EXTRACTED ENTRIES:
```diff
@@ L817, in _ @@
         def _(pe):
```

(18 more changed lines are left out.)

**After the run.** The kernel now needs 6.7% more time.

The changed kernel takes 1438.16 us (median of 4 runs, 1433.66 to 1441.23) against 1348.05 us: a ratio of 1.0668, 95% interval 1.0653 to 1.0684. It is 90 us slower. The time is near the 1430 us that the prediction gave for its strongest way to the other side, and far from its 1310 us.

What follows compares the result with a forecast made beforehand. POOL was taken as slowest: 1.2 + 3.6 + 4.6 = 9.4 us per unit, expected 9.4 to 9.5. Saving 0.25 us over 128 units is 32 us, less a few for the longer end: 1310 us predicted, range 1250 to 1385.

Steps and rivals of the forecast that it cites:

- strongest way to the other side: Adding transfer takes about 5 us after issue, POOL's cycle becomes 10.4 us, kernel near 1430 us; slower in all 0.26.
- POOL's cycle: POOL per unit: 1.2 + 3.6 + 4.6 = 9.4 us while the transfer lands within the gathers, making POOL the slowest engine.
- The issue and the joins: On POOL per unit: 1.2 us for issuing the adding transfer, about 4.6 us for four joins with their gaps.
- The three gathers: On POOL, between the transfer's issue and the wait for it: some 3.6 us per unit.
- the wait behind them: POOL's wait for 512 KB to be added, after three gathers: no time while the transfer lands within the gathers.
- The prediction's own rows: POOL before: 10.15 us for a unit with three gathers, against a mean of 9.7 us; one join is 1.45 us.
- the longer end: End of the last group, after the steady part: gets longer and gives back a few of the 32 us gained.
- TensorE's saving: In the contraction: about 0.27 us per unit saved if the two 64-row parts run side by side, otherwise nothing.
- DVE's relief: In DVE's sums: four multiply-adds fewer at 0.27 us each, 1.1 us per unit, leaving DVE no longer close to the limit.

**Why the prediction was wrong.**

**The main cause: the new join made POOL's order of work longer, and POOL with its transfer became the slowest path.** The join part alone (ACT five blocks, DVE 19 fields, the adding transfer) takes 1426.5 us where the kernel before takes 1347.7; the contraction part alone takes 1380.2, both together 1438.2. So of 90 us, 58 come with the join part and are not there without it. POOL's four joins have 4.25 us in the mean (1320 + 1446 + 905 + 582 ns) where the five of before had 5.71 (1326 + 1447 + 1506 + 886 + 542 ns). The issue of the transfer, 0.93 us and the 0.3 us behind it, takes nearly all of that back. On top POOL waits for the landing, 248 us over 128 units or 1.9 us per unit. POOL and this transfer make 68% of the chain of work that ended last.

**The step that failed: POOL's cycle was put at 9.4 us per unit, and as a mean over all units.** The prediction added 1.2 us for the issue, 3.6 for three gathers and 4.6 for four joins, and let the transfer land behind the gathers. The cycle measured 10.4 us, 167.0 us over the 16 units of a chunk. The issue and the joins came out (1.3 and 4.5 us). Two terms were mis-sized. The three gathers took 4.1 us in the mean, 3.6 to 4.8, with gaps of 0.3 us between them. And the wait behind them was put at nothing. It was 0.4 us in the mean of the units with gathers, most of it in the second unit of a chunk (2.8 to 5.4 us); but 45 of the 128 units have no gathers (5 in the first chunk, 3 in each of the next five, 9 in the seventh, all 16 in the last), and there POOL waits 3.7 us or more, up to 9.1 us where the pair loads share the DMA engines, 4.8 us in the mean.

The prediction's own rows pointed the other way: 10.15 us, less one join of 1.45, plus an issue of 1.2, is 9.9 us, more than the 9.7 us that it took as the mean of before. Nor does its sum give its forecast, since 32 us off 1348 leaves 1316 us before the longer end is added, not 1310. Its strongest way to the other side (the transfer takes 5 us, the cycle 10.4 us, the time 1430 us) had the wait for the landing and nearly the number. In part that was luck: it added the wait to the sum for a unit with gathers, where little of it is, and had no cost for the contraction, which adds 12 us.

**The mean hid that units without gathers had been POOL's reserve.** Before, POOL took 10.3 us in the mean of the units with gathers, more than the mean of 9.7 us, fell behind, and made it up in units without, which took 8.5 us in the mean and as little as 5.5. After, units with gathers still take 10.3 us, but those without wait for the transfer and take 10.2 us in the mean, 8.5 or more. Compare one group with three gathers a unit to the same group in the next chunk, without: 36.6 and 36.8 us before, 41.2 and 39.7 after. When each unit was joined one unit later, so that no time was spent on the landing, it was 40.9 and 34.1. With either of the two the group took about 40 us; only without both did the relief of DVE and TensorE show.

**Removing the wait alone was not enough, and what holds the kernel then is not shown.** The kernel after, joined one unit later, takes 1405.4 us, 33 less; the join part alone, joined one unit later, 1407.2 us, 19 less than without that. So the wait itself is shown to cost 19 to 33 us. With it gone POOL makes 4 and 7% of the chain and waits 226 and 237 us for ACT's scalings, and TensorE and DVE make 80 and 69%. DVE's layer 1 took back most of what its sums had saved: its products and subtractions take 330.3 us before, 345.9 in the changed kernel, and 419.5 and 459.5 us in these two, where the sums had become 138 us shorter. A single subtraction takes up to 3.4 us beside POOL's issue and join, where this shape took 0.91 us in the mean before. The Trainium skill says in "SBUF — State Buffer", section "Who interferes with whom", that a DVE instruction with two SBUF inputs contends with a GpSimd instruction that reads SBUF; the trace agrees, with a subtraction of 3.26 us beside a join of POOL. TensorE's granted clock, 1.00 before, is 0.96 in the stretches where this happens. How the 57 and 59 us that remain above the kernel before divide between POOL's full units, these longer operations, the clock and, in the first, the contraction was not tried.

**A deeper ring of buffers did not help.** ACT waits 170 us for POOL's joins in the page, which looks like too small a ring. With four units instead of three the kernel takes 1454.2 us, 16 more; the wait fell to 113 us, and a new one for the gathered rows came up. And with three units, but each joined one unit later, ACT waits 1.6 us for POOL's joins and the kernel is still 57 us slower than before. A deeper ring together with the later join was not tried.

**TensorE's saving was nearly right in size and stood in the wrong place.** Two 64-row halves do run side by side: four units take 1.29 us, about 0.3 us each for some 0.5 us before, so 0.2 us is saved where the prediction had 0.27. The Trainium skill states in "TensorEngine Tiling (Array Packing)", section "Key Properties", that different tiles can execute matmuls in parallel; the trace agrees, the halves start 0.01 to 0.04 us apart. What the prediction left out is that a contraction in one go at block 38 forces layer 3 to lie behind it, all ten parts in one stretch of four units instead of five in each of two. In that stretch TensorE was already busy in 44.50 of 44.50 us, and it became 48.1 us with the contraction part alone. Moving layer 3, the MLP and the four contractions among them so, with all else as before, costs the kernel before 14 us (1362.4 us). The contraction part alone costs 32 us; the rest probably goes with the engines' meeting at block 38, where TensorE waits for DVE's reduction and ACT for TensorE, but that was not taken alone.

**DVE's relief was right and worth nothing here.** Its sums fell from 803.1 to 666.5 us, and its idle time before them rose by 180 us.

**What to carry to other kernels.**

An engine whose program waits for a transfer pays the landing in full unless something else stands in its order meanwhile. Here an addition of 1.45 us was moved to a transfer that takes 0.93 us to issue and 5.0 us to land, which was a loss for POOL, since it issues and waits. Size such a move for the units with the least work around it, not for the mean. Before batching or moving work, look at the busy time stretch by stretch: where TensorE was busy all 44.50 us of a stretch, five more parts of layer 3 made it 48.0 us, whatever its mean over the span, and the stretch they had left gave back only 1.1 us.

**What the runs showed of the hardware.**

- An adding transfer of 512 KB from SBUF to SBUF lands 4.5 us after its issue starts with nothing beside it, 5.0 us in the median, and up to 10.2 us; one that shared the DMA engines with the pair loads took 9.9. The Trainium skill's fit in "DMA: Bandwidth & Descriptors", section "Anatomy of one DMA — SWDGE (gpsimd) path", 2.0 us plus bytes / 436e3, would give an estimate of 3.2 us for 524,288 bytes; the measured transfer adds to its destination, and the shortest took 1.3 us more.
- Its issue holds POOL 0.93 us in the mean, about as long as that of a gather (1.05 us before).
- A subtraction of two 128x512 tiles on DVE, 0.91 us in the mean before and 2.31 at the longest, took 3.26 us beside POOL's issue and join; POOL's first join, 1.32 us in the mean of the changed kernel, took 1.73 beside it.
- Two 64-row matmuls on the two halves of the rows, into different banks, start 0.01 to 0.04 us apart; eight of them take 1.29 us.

WORK ORDER: Copy out exactly the lines from the line with "- Its issue" to the end of the listing, including both of those lines, and give nothing else.

RESULT OF THE EXERCISE:
- Its issue holds POOL 0.93 us in the mean, about as long as that of a gather (1.05 us before).
- A subtraction of two 128x512 tiles on DVE, 0.91 us in the mean before and 2.31 at the longest, took 3.26 us beside POOL's issue and join; POOL's first join, 1.32 us in the mean of the changed kernel, took 1.73 beside it.
- Two 64-row matmuls on the two halves of the rows, into different banks, start 0.01 to 0.04 us apart; eight of them take 1.29 us.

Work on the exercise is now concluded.